O impacto da mobilização atingiu duramente o governo. Piñera ficou na corda bamba. Ele teve que suspender o estado de emergência e o toque de recolher, mudou grande parte do gabinete e prometeu o “ouro e os mouros”. Mas as pessoas começaram a semana novamente na rua exigindo que fossem embora. As massas vêm que o governo e o modelo podem ser derrotados.

Uma mobilização que passou por cima das direções

É uma mobilização espontânea, sem nenhuma direção. Nem mesmo reformista. Desde o primeiro momento, as mobilizações ocorreram por fora das direções sindicais e estudantis, nas quais predominam o PC e a Frente Ampla (FA). São convocadas pelas redes. Por outro lado, tanto o PC quanto a FA se pronunciaram três ou quatro dias após o início da rebelião popular. Eles formaram um Conselho de Unidade Social através do qual convocaram a greve nacional nos dias 23 e 24. Mas, embora proponham uma lista de reivindicações contra a repressão, medidas sociais e até a Assembleia Constituinte, eles não propõem “Fora Piñera”, que é a reivindicação central das massas. Somente após o impacto da mobilização histórica de 25, o PC e parte dos deputados da FA levantaram a possibilidade de apelar ao mecanismo “legal” da “acusação constitucional” ao presidente via parlamento. Uma espécie de “impeachment” ou julgamento político.

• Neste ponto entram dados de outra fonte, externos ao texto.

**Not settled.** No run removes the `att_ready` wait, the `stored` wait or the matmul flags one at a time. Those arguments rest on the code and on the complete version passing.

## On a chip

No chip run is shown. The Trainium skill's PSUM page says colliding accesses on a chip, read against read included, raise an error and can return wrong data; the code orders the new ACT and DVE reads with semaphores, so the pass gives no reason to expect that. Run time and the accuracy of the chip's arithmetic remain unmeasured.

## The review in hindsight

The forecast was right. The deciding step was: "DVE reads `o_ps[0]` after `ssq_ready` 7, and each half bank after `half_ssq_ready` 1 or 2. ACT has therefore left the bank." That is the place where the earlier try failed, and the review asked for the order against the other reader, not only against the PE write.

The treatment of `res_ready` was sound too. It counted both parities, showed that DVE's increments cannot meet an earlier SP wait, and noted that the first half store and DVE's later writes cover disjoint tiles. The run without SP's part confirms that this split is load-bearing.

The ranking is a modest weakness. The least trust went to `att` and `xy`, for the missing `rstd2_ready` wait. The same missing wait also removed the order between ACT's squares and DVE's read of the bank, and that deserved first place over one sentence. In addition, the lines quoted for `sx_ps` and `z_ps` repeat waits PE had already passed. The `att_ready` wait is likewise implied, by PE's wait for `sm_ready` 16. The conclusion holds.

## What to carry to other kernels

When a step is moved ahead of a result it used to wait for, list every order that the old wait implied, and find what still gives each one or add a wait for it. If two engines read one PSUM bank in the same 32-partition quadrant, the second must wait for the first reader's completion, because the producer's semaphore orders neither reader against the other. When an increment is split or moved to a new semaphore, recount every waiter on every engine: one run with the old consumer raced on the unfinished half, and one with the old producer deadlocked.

Um ponto forte da mobilização é que ela não é controlada pelo aparato político reformista. Isso também impede que o governo tenha com quem negociar para amortecer a mobilização. Mas o ponto fraco é, por enquanto, a falta de uma liderança socialista revolucionária. E que surjam organismos de base operárias e populares de onde a luta possa ser coordenada em direção à perspectiva de um governo dos trabalhadores e dos setores populares.

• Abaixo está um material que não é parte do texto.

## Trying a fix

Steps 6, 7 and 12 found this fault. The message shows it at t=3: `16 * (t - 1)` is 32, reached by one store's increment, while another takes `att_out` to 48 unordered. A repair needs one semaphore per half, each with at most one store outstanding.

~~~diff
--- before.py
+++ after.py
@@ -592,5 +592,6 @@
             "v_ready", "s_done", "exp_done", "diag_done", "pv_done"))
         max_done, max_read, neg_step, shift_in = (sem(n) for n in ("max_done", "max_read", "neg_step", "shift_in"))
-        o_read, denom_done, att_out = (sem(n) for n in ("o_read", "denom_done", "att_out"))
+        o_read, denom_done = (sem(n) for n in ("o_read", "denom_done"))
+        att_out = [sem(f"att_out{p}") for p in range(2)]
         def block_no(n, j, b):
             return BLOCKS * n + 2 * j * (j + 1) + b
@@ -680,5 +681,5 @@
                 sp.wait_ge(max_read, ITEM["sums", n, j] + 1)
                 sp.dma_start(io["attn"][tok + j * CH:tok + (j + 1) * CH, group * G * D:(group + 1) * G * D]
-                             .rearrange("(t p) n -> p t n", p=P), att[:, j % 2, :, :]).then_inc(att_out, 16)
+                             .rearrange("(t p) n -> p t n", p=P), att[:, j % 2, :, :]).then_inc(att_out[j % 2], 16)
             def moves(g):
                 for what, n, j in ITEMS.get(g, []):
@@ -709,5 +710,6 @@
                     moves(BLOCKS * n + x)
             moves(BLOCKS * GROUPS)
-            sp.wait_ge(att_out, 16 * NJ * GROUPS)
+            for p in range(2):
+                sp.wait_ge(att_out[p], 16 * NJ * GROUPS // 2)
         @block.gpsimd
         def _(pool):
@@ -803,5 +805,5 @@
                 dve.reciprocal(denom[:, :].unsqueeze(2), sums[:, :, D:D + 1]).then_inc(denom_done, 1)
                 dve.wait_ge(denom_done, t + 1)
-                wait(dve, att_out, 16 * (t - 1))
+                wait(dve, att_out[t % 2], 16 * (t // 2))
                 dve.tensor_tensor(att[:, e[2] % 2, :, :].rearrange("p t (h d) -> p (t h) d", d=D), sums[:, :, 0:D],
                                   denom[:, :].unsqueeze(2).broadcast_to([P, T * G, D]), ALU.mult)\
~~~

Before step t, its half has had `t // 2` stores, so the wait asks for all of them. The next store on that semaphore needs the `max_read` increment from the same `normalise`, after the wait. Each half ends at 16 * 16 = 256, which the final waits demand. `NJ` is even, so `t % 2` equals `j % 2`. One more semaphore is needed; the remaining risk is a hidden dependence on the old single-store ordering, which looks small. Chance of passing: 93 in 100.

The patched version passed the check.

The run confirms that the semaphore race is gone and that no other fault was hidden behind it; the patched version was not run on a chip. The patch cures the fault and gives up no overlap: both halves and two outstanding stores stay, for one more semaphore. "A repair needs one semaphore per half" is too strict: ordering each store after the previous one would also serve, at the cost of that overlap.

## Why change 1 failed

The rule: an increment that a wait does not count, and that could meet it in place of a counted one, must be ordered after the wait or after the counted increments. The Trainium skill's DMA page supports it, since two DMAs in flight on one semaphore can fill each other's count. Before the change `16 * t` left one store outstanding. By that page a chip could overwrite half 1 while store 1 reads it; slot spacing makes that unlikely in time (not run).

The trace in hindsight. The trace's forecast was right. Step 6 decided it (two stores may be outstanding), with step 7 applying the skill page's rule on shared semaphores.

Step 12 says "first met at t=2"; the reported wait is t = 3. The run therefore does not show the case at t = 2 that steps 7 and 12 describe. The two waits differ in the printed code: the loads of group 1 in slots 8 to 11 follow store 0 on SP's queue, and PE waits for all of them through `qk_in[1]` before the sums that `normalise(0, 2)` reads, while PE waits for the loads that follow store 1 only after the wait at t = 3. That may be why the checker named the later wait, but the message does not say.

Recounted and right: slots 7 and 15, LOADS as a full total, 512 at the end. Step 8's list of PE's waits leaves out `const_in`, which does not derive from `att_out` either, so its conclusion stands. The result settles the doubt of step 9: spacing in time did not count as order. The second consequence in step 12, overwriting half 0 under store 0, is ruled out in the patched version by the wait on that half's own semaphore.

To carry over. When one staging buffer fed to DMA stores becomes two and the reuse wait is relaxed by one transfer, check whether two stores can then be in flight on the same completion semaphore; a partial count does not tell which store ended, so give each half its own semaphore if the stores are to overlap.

Com esta política estratégica, o MST, seção da UIT-QUI, intervém no processo (ver declaração de 25/10 em www.uit.ci.org). Impulsionando as assembleias de bairros e outras organizações de luta sindical e estudantil e sua coordenação. Sustentar a mobilização nas ruas e a convocação de uma greve geral para acabar com o governo Piñera, pelo julgamento e punição dos militares e civis responsáveis pelos crimes de repressão, por uma mudança substantiva no país, com um governo da classe trabalhadora e do povo que estabeleça um plano econômico de emergência a serviço do povo trabalhador, que acabe a miséria e as privatizações e convoque  uma Assembleia Constituinte Livre e Soberana que dê um fim com a constituição de Pinochet. Para avançar neste caminho, a mobilização deve continuar até que Piñera caia.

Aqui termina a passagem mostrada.